John Wakefield, dit « Ghost », est pianiste dans un groupe, et rencontre lors d’une soirée Jess Polanski, la « Princesse ». Il se met à entamer une relation avec celle-ci ce qui lui causera des problèmes relationnels avec son groupe, et son métier plus globalement. Comme Shadows, ce deuxième long-métrage de John Cassavetes parle de jazz. On y retrouve d’ailleurs Rupert Crosse, acteur qui jouait l’imprésario d’un des frères de Shadows, et qui semble avoir le même rôle dans ce nouveau film, bien que n’apparaissant le temps d’une scène.
La 1e séquence donne le ton sur ce que sera le reste du métrage, bien plus calme que son prédécesseur. La musique est calme, les plans fixes, les personnages sont plutôt statiques, puis tout bascule et tout le monde part dans tous les sens. Ce film va dans ce sens, où l’on va suivre une période dans un groupe de musiciens où un élément perturbateur vient tout… Perturber. Diantre. En effet Ghost et Princesse flirtent, et les sentiments sont clairs dès le début : les deux veulent une vraie relation sans artifice où ils sont clairement amoureux l’un de l’autre. Dès lors c’est un défilé de requins auquel on a lieu, car entre les amis du groupe, des personnes dans un bar ou un agent, tout le monde est intéressé par cette Princesse. Un étau se resserre, ce que Ghost tente de contrer en s’interposant devant chaque personne s’approchant trop de sa princesse. Cassavetes montre là ses talents d’écriture, car l’étau formé par les requins se retrouve plus serré à cause de Ghost, du moins du point de vue du spectateur voyant là un copain trop possessif. Il est vrai que cela déteint sur ses relations amicales et le mènera à son départ du groupe, mais les deux s’aiment et continuent de s’aimer, pourtant Ghost s’éloigne de plus en plus du groupe.
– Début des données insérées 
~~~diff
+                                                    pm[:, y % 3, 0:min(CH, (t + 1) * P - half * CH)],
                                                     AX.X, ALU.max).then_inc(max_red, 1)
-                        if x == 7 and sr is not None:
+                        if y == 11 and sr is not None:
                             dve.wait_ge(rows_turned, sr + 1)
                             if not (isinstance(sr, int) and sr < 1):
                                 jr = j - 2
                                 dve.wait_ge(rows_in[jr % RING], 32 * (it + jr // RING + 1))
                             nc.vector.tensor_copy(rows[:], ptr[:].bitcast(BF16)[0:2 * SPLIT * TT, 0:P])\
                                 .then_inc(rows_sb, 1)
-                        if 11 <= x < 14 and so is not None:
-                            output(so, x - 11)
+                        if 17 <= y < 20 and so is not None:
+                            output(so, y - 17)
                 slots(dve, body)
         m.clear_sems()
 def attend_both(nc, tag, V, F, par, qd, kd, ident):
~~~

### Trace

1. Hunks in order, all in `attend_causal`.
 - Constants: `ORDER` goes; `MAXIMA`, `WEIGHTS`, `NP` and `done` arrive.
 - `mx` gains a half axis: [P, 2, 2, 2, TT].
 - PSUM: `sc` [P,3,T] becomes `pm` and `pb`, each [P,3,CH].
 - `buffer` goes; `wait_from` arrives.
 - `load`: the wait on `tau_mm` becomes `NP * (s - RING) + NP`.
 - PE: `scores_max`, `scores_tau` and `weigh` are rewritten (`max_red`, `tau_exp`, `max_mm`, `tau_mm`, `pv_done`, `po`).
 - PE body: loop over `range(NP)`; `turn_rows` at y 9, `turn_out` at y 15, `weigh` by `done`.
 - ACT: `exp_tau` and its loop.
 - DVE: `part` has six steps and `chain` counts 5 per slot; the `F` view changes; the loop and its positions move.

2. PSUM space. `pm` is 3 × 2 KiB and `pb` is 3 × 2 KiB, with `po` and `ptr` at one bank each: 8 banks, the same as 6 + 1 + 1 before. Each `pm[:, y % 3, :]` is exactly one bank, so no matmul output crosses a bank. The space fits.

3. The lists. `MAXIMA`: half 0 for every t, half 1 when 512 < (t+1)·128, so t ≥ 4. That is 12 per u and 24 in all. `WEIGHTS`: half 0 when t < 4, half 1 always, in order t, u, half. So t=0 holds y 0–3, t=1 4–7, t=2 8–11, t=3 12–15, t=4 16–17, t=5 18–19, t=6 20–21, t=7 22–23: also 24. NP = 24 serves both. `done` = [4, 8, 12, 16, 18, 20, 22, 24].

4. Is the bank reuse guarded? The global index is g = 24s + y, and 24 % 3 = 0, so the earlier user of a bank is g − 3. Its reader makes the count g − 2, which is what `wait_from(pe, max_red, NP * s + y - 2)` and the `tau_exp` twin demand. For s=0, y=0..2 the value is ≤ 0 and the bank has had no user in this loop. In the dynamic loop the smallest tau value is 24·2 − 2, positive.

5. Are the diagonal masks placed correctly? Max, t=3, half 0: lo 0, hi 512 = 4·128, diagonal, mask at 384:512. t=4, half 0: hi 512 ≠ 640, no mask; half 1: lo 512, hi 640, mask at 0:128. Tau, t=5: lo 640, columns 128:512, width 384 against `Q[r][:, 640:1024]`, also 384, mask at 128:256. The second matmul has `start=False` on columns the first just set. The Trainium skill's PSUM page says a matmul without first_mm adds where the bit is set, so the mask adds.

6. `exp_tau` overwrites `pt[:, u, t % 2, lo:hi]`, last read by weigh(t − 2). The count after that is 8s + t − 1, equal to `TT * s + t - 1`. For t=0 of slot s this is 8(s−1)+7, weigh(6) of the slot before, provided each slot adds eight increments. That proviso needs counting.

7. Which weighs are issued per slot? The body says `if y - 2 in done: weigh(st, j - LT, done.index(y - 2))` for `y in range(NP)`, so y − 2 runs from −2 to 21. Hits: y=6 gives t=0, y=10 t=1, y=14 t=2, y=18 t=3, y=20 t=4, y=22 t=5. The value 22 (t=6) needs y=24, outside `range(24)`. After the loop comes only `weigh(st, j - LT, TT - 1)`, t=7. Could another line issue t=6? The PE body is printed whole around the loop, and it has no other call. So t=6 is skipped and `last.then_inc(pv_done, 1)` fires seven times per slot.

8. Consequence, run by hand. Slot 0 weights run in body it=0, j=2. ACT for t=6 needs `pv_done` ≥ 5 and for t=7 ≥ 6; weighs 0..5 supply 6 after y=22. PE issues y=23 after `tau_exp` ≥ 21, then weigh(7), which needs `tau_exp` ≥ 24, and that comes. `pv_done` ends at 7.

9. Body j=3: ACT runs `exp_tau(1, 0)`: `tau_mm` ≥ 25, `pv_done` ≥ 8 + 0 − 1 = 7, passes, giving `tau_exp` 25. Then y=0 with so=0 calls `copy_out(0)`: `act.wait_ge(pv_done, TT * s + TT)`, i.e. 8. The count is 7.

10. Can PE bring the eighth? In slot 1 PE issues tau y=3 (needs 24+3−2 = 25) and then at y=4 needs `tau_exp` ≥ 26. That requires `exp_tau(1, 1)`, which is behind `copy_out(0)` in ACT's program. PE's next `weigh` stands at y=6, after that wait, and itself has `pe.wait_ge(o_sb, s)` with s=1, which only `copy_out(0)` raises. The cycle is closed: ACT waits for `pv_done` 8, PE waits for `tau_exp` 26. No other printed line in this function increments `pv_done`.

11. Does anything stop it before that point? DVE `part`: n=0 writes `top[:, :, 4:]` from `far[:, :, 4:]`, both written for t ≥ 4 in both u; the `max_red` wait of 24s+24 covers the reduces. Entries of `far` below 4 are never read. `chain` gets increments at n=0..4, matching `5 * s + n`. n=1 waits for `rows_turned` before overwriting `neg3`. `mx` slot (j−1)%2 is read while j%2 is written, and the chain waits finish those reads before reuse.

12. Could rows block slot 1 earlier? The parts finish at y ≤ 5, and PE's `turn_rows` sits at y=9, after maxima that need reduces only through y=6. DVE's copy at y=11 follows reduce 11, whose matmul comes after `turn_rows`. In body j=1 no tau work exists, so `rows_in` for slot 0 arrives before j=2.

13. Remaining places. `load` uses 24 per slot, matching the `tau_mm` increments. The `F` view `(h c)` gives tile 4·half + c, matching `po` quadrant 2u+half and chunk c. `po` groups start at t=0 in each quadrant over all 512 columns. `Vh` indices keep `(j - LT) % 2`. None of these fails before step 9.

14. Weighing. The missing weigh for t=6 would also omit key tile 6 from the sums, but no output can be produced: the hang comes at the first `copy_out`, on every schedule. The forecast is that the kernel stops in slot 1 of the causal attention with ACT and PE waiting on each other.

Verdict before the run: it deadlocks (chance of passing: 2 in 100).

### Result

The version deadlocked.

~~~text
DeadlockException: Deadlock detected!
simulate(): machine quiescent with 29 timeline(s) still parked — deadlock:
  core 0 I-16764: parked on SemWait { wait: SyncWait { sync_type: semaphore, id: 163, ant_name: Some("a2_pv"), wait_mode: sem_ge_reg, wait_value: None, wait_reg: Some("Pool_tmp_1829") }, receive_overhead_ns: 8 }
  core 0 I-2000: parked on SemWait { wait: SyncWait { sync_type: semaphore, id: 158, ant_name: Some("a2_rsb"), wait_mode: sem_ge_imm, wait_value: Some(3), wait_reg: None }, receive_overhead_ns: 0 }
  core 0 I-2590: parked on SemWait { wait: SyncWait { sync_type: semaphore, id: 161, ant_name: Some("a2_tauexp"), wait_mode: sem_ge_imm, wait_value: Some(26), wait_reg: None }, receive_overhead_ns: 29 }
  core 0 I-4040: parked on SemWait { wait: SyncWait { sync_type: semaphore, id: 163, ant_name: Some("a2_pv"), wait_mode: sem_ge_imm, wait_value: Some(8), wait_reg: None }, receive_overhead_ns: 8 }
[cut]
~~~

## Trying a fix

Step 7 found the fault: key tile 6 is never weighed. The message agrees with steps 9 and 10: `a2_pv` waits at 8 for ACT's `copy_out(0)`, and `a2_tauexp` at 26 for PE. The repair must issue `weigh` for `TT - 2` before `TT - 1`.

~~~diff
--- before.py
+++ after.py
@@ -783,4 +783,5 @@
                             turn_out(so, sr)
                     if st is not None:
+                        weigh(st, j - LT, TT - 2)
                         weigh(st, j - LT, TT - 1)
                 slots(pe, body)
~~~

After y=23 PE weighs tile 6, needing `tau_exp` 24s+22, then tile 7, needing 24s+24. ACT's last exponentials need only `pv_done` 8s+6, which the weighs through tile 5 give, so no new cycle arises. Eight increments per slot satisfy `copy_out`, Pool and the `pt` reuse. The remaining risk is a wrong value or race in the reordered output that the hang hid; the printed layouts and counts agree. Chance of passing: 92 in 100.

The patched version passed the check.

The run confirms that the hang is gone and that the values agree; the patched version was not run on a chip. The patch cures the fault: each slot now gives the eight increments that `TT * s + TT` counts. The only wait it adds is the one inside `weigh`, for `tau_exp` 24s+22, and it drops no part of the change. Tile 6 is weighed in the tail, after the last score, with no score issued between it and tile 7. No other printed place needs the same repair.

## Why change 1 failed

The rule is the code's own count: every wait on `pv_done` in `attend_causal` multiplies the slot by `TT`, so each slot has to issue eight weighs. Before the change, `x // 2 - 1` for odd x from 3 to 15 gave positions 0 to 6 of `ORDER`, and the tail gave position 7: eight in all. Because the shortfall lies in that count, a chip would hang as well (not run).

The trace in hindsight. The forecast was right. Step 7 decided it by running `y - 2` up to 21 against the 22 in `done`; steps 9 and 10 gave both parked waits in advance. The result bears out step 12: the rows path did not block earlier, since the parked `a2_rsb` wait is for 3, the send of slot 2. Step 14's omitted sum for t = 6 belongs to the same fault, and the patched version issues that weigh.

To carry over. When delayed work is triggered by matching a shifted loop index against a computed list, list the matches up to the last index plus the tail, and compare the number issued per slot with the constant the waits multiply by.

Ce film traite avant tout de l’impossibilité d’une personne à être dans plusieurs relations, qu’elles soient amicales, amoureuses ou concernent le travail. De ce fait découle l’incapacité de se faire dominer chez Ghost. Il est le leader de son groupe, s’occupe le plus de son agent et a une copine, et quand une personne déborde et essaie de trop prendre le dessus, c’est tout le monde qui paie. Ainsi quand il se retrouve (littéralement) aux pieds de sa copine après s’être pris une sacrée tatane, il ne peut pas le supporter et il pète les plombs. Le film se mue ainsi en un récit sur la solitude de l’être humain, plongé entre plusieurs dilemmes et perdu en voulant tout contrôler.


Formidablement mis en scène et monté (ce qu’on pouvait déjà apercevoir dans Shadows), ce film mise également sur les réactions des personnages. Évidemment, quand on parle de réactions au cinéma on pense au montage, qui doit appuyer sur les traits du visage, et sur les regards, sublimant alors la mise en scène (ce qu’a totalement compris un réalisateur comme Abdellatif Kechiche par exemple). Les coupes sont donc essentielles, mais le film n’en abuse pas et utilise un autre montage, tout autant bien mis en scène, le montage dans le champ. La distance entre les personnages est très importante, et dans les séquences de dialogues il n’est pas rare que l’arrière-plan se révèle tout aussi important où d’autres actions se passent et sont là aussi déterminantes pour le récit. Par des plans magnifiquement bien fournis, le film utilise admirablement bien la profondeur de champ.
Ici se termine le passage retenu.